Controls on the console are decent enough, though occasionally a bit fiddly, but it’s with the player camera that Artefacts Studio is most successful. You can effortlessly zoom in to admire your Paladin’s left butt cheek in all its armour-clad glory, before sweeping upwards to a distant top-down birds-eye view of the entire battlefield with a casual swipe of a thumbstick. The level of camera control is frankly glorious. Unfortunately, the same can’t be said when it’s the enemy’s turn, as the camera fails to show anything you might want to see, regularly missing enemy attacks to show you a church wall or a bit of tree. It’s bizarre that the camera falls apart so spectacularly, and it certainly hampers a player’s ability to identify threats during the enemy turn.

Enemy AI is similarly… interesting, let’s say. Occasionally concocting some bracing strategies, all too often the foes you face are overcome with complete idiocy. When using area of effect attacks they will often friendly fire three of their own warriors to hit only one of yours. They will also expend action points running pointlessly around, leaving them without an attack when they finally get into position. You’ll also have to contend with far too many game crashes – on PS5, at least. Thankfully the auto-save system is robust, so little player progress is lost.

There’s definitely a lot of patching to be done here, particularly to get the challenge to the level that devoted strategy enthusiasts expect. Which is clearly where Crown Wars is aimed, as it makes little attempt to explain its systems to genre newcomers, expecting the player to figure things out through prior strategy-game experience or trial and error. Definitely not one for those new to the genre.

Summary
Crown Wars: The Black Prince is not just a medieval XCOM, it is very much its own thing.

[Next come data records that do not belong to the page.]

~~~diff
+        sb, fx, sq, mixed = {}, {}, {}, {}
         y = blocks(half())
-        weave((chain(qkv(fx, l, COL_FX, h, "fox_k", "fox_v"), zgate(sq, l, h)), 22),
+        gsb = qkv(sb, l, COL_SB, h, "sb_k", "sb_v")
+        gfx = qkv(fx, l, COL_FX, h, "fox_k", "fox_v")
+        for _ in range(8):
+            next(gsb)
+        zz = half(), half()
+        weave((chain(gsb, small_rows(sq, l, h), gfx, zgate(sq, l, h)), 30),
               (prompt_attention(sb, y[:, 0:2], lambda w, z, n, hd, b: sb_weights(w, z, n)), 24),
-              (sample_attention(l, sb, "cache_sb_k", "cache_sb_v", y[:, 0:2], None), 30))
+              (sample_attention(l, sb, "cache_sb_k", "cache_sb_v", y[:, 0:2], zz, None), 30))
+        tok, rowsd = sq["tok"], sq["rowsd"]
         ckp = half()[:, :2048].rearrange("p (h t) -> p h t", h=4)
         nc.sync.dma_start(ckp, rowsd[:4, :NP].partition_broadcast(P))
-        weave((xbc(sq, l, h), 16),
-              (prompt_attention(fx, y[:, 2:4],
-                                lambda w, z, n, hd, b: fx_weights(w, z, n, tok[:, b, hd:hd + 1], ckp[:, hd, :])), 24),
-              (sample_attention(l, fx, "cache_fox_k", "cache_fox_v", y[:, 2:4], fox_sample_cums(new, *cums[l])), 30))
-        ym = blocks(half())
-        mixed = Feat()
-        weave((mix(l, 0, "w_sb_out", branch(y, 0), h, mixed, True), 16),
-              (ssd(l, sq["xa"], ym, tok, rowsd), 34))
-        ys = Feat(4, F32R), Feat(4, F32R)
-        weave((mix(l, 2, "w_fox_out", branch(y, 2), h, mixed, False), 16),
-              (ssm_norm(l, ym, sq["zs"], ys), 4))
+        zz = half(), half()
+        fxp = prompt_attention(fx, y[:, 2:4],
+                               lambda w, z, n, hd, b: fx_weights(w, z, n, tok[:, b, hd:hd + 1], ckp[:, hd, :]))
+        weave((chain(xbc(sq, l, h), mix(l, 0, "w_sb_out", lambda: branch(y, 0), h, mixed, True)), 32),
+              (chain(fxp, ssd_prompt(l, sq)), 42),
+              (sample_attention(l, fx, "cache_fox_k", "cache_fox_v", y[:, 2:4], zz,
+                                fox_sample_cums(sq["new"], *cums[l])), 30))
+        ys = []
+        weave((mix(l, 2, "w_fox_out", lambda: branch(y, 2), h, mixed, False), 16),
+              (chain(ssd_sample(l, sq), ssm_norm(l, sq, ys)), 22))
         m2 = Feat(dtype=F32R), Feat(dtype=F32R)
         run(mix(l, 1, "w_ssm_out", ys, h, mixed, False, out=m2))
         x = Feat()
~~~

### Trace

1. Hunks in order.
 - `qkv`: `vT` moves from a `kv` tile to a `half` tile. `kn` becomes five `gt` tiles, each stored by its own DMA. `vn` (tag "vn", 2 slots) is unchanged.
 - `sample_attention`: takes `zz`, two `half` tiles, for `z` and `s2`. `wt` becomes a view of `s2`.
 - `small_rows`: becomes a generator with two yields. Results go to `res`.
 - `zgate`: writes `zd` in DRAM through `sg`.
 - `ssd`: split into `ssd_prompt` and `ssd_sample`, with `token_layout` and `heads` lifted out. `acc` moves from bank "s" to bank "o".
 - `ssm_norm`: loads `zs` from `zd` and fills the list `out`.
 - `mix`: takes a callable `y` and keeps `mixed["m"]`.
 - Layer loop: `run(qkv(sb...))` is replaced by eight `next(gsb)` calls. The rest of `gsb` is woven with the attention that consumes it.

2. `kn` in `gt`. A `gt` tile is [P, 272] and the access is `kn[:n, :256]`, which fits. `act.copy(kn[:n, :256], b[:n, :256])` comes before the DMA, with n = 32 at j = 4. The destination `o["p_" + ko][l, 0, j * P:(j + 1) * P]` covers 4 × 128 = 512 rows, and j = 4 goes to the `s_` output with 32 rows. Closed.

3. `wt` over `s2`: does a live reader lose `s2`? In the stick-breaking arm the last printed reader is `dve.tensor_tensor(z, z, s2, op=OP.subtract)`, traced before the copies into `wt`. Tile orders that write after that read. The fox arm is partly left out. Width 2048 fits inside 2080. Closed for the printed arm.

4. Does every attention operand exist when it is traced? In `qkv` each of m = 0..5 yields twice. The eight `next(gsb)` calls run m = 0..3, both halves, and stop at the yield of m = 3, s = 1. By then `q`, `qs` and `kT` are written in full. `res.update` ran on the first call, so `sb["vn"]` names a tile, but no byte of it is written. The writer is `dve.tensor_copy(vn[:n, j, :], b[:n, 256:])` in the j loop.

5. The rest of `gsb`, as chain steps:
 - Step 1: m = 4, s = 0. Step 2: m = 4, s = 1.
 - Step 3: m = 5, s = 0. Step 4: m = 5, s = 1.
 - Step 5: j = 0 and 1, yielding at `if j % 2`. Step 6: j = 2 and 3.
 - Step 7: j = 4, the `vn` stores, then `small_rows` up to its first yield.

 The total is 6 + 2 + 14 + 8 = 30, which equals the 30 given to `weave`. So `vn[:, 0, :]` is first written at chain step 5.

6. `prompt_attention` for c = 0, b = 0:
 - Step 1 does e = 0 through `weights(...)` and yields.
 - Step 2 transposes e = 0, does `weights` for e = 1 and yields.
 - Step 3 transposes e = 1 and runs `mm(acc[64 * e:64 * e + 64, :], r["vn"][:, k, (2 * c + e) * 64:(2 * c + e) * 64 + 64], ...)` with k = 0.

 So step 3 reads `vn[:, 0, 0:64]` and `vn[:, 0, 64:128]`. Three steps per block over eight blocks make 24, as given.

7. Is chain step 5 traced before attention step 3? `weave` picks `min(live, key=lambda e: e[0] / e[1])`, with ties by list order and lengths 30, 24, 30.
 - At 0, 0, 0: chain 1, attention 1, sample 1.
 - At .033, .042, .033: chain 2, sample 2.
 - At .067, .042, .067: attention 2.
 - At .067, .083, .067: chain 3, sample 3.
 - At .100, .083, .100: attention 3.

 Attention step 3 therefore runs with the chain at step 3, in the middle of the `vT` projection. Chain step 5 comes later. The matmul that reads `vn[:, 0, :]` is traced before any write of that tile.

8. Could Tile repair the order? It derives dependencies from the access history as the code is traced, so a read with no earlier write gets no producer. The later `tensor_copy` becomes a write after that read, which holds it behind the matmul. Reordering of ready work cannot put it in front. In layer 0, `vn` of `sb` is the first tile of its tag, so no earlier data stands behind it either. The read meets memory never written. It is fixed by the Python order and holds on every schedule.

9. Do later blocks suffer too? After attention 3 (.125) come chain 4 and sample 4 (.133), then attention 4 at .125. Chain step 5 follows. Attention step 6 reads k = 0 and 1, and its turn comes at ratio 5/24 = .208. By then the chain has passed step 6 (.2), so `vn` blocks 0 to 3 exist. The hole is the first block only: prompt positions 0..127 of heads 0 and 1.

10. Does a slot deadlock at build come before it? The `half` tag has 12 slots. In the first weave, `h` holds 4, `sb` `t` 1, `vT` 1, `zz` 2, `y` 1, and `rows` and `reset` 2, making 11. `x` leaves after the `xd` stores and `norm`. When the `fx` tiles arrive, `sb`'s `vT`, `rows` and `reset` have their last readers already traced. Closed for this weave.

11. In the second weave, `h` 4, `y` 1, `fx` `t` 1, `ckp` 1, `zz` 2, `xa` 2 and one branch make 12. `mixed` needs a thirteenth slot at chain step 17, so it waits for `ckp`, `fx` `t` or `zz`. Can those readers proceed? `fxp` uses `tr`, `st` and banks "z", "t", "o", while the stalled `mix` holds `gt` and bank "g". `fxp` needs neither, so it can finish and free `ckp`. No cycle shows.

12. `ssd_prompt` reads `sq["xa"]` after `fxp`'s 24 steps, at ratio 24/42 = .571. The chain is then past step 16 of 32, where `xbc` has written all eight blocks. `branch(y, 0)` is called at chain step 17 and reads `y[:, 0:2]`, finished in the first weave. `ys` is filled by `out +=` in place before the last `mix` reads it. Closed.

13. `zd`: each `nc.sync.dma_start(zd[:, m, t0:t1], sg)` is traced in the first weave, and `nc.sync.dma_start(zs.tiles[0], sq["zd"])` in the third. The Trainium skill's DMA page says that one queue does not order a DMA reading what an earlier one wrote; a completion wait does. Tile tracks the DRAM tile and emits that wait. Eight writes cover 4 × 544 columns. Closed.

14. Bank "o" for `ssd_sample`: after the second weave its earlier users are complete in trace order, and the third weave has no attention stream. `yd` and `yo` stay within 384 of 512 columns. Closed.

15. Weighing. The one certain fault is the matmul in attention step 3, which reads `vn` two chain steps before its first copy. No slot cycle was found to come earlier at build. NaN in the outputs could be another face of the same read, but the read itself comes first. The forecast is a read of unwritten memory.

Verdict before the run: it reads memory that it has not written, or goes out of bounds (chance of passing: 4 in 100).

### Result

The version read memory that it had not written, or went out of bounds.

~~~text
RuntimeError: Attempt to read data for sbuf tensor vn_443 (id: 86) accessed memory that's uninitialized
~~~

A turn-based game offering fast and frenetic strategising, it's hamstrung by weak AI, an inconsistent camera, and too many bugs.
Good
  • Fast and dynamic combat
  • Fantastic camera during player turns
  • Interesting historical analysis from the developers
Bad
  • Sometimes dodgy enemy AI
  • Awful camera during enemy turns
  • Frequent crashes
7

1 Comment

  1. Wasn’t aware of this game but “medieval XCOM” piqued my interest. Sounds like it needs a bit more work though.